The Southern historian Pollard thus
describes the situation after the assault and the ground had again come
into the possession of the confederates:
[ILLUSTRATION: BEFORE PETERSBURG.
Phalanx soldiers, under a flag of truce, burying their dead after one of
the terrible battles before Petersburg.]
"The ground all around was dotted with the fallen, while the
sides and bottom of the crater were literally lined with
dead, the bodies lying in every conceivable position. Some
had evidently been killed with the butts of muskets, as
their crushed skulls and badly smashed faces too plainly
indicated.' Within this crater--this hole of forty by eighty
feet--were lying one hundred and thirty-six dead soldiers,
besides the wounded.

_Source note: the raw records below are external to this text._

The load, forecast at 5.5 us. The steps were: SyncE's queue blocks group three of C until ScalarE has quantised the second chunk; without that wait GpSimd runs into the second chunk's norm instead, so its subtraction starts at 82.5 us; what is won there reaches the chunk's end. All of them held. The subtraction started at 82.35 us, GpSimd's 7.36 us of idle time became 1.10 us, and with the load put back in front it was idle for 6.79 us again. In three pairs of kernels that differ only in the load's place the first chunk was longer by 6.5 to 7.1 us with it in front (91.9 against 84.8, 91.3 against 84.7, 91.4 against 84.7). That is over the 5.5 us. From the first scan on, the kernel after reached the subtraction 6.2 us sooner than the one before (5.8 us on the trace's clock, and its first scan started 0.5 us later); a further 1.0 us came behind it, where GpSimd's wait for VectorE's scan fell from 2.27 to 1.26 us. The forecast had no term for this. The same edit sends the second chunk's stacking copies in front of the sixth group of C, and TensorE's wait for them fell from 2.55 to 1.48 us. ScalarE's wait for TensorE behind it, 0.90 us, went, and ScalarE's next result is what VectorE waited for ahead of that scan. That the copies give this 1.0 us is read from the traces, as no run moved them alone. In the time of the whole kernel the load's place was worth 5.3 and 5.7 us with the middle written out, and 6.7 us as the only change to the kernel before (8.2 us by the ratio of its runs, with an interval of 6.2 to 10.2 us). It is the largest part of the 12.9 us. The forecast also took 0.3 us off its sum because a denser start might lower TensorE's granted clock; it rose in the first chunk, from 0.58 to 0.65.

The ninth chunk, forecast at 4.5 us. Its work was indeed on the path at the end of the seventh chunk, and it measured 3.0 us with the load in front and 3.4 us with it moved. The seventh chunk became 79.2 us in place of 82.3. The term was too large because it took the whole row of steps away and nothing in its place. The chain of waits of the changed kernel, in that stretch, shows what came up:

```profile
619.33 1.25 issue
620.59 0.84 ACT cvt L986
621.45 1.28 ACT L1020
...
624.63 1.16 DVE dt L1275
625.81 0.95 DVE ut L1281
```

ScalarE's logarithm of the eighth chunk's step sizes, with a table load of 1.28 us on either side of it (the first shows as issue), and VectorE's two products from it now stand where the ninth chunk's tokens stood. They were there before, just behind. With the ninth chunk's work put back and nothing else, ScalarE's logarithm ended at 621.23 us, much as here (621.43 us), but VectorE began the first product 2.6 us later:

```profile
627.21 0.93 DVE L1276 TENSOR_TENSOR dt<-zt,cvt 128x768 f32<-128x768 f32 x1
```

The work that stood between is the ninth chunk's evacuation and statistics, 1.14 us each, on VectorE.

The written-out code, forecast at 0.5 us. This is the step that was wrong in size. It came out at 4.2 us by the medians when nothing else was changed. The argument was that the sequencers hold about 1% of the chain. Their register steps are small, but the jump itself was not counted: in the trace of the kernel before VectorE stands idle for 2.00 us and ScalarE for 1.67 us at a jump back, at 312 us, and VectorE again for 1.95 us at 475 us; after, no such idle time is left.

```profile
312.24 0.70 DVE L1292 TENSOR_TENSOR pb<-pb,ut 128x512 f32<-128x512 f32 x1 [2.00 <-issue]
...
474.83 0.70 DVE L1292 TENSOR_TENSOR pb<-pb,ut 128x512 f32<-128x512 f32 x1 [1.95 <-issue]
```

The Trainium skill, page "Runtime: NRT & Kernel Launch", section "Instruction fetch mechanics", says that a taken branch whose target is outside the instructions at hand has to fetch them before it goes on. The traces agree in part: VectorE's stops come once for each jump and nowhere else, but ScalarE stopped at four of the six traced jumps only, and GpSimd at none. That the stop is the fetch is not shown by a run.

The soil was literally saturated with
blood. General Bartlett was here, with his steel leg broken.
He did not look as though he had been at a 'diamond
wedding,' but was present at a 'dance of death.' A covered
way for artillery was so full of dead that details were made
to throw them out, that artillery might be brought in. The
dead bodies formed a heap on each side. The Alabamians
captured thirty-four officers, five hundred and thirty-six
white and one hundred and thirty-nine colored soldiers. The
three brigades had seventeen stands of colors, held by
seventeen as brave, sweaty, dirty, powder-stained fellows as
ever wore the gray, who knew that, when presenting their
colors to division headquarters, to each a furlough of
thirty days would be granted.
"The crater was filled with wounded, to whom our men gave
water. Adjutant Morgan Cleveland, of the 8th Alabama
Regiment, assisted a federal captain who was mortally
wounded and suffering intensely. Near him lay a burly,
wounded negro. The officer said he would die. The negro,
raising himself on his elbow, cried out: 'Thank God. You
killed my brother when we charged, because he was afraid and
ran. Now the rebels have killed you.' Death soon ended the
suffering of one and the hatred of the other. A darkness
came down on the battle-field and the victors began to
repair the salient. The crater was cleared of the dead and
wounded. Men were found buried ten feet under the dirt.